*WHAT THIS TASK INVOLVES*.
Retype the records below from their first line through the line containing "(64, 256, 256))", and include nothing else.
========================================
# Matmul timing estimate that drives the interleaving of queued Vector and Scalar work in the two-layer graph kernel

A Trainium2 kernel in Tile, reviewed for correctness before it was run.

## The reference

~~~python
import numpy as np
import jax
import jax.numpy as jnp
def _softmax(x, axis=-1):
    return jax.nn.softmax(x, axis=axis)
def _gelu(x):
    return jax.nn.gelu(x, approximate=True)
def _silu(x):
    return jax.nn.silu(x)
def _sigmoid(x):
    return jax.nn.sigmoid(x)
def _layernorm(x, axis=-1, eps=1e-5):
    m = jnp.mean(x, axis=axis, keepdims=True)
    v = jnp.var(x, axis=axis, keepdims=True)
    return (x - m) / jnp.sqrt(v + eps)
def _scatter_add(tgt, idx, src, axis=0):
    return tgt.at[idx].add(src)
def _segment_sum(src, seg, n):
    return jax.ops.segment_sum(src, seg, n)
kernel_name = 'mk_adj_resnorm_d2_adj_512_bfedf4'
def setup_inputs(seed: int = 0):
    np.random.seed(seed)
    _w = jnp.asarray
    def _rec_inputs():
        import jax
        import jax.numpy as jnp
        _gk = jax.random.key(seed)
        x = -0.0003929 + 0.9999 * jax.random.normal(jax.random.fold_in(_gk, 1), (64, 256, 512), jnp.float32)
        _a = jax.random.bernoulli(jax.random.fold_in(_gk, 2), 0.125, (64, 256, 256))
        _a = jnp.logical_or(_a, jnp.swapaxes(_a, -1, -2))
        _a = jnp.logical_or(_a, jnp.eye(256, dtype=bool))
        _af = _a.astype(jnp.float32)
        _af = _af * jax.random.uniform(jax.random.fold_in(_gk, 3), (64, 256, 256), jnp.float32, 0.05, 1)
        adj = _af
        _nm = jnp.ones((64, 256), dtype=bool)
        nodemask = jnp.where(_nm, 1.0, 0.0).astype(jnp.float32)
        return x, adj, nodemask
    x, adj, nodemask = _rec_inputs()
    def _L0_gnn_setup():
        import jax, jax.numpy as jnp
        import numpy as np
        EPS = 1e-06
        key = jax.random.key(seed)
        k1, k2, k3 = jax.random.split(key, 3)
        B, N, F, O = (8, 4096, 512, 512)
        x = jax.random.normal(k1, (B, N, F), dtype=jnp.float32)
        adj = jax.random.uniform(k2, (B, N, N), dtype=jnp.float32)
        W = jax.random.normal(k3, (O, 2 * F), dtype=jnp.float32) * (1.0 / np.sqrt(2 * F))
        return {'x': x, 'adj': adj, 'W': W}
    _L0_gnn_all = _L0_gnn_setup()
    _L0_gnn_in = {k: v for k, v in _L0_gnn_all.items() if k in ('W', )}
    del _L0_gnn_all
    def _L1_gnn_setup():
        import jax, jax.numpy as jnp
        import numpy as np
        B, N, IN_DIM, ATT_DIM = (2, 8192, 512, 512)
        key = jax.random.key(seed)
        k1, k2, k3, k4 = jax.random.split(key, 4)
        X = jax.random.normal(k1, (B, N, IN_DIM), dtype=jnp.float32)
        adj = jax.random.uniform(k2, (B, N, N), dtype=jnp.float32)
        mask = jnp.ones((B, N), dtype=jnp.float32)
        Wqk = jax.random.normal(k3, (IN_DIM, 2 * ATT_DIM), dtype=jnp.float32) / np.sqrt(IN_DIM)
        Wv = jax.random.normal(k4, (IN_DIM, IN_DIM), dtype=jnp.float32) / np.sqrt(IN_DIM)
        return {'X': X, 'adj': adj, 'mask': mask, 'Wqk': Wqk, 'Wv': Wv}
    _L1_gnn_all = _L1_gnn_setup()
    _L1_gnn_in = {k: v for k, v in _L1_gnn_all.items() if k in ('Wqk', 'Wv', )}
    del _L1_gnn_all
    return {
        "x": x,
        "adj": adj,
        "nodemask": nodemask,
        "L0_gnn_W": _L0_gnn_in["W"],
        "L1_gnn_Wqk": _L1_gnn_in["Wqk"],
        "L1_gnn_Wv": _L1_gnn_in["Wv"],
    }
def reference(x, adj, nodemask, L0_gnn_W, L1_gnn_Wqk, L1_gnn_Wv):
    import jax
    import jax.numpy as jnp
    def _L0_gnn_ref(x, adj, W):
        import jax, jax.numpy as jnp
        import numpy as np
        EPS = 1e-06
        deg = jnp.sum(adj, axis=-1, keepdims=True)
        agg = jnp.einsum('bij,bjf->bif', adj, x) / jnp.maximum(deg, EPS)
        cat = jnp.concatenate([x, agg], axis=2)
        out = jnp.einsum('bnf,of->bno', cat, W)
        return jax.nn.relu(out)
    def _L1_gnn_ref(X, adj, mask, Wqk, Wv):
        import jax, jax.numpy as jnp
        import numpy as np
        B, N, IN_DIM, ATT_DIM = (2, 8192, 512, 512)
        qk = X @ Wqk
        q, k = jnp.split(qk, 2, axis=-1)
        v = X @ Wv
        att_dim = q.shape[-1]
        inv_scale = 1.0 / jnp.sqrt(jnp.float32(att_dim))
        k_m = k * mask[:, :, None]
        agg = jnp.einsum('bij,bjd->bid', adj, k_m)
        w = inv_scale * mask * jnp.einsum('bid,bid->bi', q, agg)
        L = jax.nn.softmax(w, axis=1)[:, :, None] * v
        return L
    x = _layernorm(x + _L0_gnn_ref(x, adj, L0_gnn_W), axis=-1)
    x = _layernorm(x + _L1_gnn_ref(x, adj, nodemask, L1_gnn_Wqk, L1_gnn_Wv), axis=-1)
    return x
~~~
========================================
*TASK SOLUTION*.
# Matmul timing estimate that drives the interleaving of queued Vector and Scalar work in the two-layer graph kernel

A Trainium2 kernel in Tile, reviewed for correctness before it was run.

## The reference

~~~python
import numpy as np
import jax
import jax.numpy as jnp
def _softmax(x, axis=-1):
    return jax.nn.softmax(x, axis=axis)
def _gelu(x):
    return jax.nn.gelu(x, approximate=True)
def _silu(x):
    return jax.nn.silu(x)
def _sigmoid(x):
    return jax.nn.sigmoid(x)
def _layernorm(x, axis=-1, eps=1e-5):
    m = jnp.mean(x, axis=axis, keepdims=True)
    v = jnp.var(x, axis=axis, keepdims=True)
    return (x - m) / jnp.sqrt(v + eps)
def _scatter_add(tgt, idx, src, axis=0):
    return tgt.at[idx].add(src)
def _segment_sum(src, seg, n):
    return jax.ops.segment_sum(src, seg, n)
kernel_name = 'mk_adj_resnorm_d2_adj_512_bfedf4'
def setup_inputs(seed: int = 0):
    np.random.seed(seed)
    _w = jnp.asarray
    def _rec_inputs():
        import jax
        import jax.numpy as jnp
        _gk = jax.random.key(seed)
        x = -0.0003929 + 0.9999 * jax.random.normal(jax.random.fold_in(_gk, 1), (64, 256, 512), jnp.float32)
        _a = jax.random.bernoulli(jax.random.fold_in(_gk, 2), 0.125, (64, 256, 256))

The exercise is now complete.